Tulisan ini adalah tulisan pertama di blog ini di tahun 2020, sekaligus menjadi refleksi dan catatan perjalanan di usia ke-24. Hei, welcome!
Jika tahun lalu cerita di blog ini dengan
latar belakang Kota Medan, maka tahun ini akan berbeda. Tepat di usia ke 24
kemarin, aku resmi berpindah tempat: tempat kerja, tempat tinggal, dan mungkin
tempat bertumbuh kedepannya.
Sejujurnya tidak terbesit sama sekali untuk
pindah secepat ini, pun tidak berekspektasi muluk-muluk. Nah, kebetulan, karena
di Bogor seorang diri (tidak ada teman, atau rekan kerja in peer wkwk), aku
sering jalan-jalan keluar keliling kampung di sekitar sini atau mengunjungi
kafe dan tempat perbelanjaan. Di kantor… mmmm… karena pandemic, banyak rekan
kerja yang WFH, FYI aku masih ‘anak baru’ sehingga harus melakukan penyesuaian
di kantor bersama rekan diluar divisi. Sejujurnya mengalami kesepian dan agak
sedikit frustasi (haha), tapi hamdalah bisa sedikit luwes karena (mungkin) sudah
belajar hal ini sebelumnya.
Di kantor yang sangat homy ini, aku merasa
damai: bisa menghirup udara segar di tengah kota Bogor yang masih rindang,
gemericik kolam ikan di depan ruang kerja, hujan tiap hari, dan suara air kolam
renang yang tenang. Aku terpikir untuk menuliskan cerita perjalanan usiaku yang
ke-24 dari setahun terakhir.
Pertama, mengenai diri sendiri
Suatu hal yang terbesit dalam pikiranku ketika
merefleksikan diri adalah: you changed a lot.
Jika ditanya apa yang cukup berkontribusi
mengubah perspeksi soal diri dan hal-hal yang dijalani, pasti jawabanku adalah
ketika mengikuti Pendidikan di Univ Sanata Dharma, KKN, blok 2, dan bekerja untuk
Unilever. Tapi hal itu merupakan alasan eksternal yang bisa jadi tidak valid. Pandemic
ini mengharuskan sering-sering di rumah,
tidak pergi-pergi, bertemu orang hanya secara virtual, dan.. menurutku itu
adalah momen yang sangat cocok untuk ‘metani’ diri sendiri. Apalagi posisiku
saat itu di Medan dan benar-benar tidak dengan lingkungan lamaku, aku-sendirian-bersama
orang-orang baru.
Ketika merefleksikan diri sendiri 4 tahun
yang lalu, jauh lama di usia yang belum menginjak kepala dua, sepertinya banyak
hal yang bisa ditertawakan. Dulu menganggap setiap hari harus produktif, harus
menghasilkan, harus memberikan kontribusi. Tapi lupa tidak memberikan
kontribusi (secara batin) untuk diri sendiri. 4 tahun lalu sepertinya masih
haus akan validasi dari orang lain, dan membuat diri tidak tenang, seolah-olah
kegagalan adalah suatu aib besar.
Namun jika dulu tidak sekeras itu terhadap
diri sendiri, mungkin juga tidak bisa di titik yang sekarang. Tapi ada hal yang
membuatku cukup tergelitik: sebenernya yang kamu cari tuh apa sih, Fut?

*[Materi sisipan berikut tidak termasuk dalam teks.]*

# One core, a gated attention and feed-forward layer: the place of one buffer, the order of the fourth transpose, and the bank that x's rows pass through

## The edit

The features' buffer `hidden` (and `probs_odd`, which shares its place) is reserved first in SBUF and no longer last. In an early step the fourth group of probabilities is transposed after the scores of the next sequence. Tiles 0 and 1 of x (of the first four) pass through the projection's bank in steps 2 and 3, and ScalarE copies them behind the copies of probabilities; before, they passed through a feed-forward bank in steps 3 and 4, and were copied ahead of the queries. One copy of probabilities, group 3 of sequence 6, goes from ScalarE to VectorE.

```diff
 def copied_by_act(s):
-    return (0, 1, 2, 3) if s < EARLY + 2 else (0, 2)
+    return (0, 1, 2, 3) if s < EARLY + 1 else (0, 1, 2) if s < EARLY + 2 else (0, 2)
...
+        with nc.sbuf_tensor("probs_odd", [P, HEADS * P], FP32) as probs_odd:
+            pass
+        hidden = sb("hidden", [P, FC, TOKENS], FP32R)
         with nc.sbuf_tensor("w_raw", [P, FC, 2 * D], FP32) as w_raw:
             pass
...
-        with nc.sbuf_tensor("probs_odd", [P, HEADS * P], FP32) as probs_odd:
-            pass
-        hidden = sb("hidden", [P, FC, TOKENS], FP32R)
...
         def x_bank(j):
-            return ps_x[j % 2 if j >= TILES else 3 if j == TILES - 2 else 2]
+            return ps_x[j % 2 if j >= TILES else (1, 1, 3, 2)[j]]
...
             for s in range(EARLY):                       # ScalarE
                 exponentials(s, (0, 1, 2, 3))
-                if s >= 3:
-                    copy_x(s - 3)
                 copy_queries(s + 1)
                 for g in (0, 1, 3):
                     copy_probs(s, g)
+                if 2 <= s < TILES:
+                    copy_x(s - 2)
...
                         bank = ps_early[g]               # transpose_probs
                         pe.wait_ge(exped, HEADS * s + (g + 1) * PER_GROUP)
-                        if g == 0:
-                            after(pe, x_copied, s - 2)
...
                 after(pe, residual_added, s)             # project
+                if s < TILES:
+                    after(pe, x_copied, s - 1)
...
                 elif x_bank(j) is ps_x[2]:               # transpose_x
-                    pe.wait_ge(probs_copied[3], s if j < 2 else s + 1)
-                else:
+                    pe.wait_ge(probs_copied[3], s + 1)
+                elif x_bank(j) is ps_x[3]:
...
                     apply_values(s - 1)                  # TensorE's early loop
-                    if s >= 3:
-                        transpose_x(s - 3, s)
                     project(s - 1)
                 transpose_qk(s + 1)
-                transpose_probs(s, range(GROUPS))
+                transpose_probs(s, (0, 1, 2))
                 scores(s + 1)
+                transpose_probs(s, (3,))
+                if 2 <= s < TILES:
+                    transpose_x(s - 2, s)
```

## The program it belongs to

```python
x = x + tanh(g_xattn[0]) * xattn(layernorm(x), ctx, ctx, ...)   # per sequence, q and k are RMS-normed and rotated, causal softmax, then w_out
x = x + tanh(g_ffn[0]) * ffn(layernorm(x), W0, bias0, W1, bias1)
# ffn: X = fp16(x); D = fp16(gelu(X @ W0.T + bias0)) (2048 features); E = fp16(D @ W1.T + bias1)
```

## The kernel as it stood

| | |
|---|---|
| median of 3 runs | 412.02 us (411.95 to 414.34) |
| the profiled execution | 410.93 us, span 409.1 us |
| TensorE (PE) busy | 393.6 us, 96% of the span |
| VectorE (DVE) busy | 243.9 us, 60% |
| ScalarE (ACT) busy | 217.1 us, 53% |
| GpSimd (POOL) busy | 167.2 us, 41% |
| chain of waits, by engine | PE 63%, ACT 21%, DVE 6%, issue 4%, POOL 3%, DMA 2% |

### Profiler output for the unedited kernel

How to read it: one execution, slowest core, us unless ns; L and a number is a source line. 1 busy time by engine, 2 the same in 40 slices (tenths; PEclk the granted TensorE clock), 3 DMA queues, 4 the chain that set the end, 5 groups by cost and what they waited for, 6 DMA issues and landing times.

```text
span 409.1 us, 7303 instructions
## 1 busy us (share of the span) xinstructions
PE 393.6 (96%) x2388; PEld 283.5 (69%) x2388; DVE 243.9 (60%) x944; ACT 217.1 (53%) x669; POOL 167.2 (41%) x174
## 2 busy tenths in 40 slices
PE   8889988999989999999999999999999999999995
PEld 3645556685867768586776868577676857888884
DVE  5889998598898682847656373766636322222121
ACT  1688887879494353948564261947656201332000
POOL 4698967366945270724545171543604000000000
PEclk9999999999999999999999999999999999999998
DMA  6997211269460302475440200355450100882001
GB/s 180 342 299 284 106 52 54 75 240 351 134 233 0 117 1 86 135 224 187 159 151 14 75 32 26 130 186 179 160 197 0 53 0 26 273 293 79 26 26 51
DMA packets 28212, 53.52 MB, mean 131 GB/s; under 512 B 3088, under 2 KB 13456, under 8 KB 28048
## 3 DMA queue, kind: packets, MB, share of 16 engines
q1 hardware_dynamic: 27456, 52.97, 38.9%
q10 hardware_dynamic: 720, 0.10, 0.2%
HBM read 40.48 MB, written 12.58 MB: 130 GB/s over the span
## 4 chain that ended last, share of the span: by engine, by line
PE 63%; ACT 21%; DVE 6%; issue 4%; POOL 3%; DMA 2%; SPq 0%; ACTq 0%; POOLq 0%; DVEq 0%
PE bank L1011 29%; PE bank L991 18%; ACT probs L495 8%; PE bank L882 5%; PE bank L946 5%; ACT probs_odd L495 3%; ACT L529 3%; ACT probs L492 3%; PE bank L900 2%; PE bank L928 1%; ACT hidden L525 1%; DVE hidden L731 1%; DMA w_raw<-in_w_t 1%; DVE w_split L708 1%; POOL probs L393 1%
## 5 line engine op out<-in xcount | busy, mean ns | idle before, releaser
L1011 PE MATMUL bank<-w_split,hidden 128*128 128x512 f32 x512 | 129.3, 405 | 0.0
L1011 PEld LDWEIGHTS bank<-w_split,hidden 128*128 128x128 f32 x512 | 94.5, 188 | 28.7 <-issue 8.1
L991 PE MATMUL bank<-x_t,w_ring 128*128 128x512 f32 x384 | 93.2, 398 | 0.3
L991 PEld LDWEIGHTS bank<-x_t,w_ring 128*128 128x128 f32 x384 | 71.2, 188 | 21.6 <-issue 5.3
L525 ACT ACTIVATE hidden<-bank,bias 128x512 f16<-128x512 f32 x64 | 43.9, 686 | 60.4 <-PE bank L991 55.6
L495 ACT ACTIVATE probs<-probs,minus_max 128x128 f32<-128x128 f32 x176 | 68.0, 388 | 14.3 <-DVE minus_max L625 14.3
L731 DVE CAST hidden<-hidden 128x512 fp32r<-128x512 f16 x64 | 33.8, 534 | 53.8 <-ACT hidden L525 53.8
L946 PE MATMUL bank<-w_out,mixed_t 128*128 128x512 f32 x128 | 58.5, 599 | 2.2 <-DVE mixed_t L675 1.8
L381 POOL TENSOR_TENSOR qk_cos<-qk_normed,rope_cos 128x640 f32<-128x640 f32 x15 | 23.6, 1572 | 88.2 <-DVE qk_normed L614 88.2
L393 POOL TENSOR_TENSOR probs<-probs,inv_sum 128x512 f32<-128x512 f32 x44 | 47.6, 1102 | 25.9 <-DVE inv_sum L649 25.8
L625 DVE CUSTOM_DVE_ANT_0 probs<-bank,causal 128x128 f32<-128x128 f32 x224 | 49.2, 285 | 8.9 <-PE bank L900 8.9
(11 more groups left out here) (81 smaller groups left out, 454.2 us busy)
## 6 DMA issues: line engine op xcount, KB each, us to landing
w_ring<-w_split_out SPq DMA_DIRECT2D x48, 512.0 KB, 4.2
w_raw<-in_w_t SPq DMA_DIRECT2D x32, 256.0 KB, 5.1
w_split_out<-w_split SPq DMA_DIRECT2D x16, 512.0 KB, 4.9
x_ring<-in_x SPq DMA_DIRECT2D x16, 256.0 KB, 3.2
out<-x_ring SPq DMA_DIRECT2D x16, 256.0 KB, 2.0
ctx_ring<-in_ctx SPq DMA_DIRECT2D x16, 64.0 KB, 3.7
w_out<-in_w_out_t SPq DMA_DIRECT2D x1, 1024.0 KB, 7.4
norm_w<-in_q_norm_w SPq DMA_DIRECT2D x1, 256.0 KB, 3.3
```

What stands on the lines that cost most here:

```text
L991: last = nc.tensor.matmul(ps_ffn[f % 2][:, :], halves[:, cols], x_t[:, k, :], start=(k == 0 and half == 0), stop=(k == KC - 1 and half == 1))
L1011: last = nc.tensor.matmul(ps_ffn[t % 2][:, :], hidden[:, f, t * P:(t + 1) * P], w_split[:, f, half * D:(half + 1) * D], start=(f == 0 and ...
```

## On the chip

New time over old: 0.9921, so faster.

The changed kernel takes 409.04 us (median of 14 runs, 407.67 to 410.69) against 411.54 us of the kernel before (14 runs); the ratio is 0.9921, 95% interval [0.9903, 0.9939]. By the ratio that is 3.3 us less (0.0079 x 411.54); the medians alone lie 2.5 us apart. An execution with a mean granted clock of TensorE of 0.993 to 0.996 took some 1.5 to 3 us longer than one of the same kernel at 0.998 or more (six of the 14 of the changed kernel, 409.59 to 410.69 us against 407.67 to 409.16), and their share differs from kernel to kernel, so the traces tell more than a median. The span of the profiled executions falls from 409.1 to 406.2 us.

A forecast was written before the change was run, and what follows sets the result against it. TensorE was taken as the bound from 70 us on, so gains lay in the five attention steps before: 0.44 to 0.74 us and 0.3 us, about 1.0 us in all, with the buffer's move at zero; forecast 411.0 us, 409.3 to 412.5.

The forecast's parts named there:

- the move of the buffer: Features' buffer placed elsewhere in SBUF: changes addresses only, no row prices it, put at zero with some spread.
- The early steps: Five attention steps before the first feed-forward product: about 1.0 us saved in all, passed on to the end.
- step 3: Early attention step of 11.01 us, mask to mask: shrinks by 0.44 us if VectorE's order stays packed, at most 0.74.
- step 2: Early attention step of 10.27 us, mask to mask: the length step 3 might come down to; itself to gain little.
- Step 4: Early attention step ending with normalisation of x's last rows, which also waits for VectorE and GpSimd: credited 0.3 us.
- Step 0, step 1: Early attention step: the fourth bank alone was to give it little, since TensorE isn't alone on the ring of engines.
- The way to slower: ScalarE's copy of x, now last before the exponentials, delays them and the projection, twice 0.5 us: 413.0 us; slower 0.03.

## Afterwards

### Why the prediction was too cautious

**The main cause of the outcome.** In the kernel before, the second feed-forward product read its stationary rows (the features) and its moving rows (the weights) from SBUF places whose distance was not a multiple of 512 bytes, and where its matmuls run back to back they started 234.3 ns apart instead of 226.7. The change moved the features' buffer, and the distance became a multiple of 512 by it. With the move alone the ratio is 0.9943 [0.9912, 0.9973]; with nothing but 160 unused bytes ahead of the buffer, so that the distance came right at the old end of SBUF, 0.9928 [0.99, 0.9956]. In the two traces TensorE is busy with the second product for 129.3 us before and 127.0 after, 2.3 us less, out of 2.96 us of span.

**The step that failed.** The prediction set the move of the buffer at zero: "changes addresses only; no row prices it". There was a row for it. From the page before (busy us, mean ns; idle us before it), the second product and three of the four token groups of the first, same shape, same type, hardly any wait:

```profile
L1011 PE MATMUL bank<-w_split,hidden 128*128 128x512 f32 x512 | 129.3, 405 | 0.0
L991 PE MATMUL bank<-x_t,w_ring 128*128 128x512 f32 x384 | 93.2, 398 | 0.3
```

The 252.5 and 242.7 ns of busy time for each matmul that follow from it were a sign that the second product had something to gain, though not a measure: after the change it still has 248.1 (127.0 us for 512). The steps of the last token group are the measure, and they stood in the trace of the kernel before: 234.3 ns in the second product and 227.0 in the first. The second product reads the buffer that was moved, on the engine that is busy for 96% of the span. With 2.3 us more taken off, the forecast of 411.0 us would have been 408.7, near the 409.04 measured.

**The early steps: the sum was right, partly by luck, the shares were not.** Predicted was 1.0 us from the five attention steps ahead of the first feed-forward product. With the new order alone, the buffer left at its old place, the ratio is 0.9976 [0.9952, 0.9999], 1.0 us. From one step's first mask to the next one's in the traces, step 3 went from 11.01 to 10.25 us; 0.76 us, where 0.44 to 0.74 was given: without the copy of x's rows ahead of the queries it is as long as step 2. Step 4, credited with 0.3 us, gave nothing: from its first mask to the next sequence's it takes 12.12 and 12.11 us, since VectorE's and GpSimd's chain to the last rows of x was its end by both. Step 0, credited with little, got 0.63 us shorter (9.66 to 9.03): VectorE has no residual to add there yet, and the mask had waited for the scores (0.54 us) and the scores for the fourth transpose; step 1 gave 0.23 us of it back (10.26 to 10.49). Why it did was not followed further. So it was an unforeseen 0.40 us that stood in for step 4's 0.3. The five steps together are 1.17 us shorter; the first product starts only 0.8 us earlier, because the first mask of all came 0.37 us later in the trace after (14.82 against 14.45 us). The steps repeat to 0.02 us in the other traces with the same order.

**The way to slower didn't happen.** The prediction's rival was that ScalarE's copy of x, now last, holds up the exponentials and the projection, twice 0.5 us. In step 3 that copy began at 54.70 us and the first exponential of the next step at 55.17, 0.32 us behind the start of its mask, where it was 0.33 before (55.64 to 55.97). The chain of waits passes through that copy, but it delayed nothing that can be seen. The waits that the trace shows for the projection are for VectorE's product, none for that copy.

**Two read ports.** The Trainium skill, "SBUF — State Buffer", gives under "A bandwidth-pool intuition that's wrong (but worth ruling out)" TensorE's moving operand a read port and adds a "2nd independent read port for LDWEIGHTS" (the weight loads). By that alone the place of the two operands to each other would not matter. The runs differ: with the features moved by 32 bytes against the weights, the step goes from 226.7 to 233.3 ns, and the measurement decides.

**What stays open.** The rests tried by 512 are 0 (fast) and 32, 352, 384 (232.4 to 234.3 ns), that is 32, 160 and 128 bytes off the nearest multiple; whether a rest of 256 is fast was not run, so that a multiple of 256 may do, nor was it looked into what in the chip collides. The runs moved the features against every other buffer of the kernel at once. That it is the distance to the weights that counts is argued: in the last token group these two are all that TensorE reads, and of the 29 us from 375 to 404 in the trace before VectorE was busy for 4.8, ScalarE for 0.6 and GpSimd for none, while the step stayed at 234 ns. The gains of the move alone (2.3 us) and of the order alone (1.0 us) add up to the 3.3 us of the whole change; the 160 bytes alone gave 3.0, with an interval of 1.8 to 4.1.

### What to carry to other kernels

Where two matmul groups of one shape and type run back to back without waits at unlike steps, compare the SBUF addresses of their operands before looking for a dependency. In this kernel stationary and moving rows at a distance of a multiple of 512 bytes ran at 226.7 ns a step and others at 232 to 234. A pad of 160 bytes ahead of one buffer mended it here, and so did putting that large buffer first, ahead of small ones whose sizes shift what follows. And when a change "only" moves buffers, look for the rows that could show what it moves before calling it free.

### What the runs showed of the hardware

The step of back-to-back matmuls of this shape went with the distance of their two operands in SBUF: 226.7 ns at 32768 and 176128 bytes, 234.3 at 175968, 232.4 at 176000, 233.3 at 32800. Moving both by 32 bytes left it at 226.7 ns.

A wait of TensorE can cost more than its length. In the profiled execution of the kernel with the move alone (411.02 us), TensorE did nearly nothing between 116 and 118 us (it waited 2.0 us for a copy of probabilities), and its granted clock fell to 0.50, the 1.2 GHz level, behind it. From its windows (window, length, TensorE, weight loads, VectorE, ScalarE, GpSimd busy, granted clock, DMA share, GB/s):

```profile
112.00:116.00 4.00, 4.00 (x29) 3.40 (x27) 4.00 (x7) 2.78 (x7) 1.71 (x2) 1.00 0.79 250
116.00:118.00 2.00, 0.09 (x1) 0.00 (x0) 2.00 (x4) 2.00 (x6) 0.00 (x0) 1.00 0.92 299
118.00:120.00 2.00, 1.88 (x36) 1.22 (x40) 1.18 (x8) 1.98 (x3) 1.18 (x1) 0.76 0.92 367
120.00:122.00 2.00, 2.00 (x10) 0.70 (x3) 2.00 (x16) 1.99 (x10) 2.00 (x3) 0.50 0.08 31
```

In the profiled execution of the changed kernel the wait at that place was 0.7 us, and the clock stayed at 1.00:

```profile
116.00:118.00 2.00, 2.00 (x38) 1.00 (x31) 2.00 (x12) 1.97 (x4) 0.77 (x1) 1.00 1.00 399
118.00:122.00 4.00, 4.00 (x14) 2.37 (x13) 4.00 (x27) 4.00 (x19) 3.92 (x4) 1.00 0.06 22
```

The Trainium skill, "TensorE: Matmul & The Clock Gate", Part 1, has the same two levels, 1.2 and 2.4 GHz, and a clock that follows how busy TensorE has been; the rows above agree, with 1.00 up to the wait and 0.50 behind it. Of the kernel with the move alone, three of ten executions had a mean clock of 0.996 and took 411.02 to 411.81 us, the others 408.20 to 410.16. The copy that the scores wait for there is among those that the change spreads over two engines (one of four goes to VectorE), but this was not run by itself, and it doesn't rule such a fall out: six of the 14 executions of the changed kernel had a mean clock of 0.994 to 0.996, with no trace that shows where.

Apa yang aku cari? Aku menyebutnya “RUMAH”
Pada pertengahan Juli 2020 aku memutuskan
untuk melakukan perjalanan ke Yogyakarta. Di dalam pesawat menuju Jakarta waktu
itu, aku cukup merenung tentang hal-hal yang… aku rasa, seperti awan: silih
berganti. Kehilangan, kepergian, dan kesedihan adalah hal yang lumrah dirasakan
setiap orang. Termasuk aku. Di kepala dua ini, banyak hal silih berganti dan sulit
untuk diprediksi. Apa yang diusahakan belum tentu didapatkan (saat itu juga),
dan apa yang diharapkan belum tentu sesuai dengan kenyataan. Hal-hal itu seringkali
membuat stress apabila tidak di-handle dengan baik. Keputusan-keputusan yang
diambil mengharuskan kita untuk realistis meskipun kadang cukup membuat khawatir
dan menyakitkan. Belum lagi karena kita sebagai makhluk sosial, faktor eksternal
juga berpengaruh dalam mengambil keputusan. Kita sering merasa overwhelmed.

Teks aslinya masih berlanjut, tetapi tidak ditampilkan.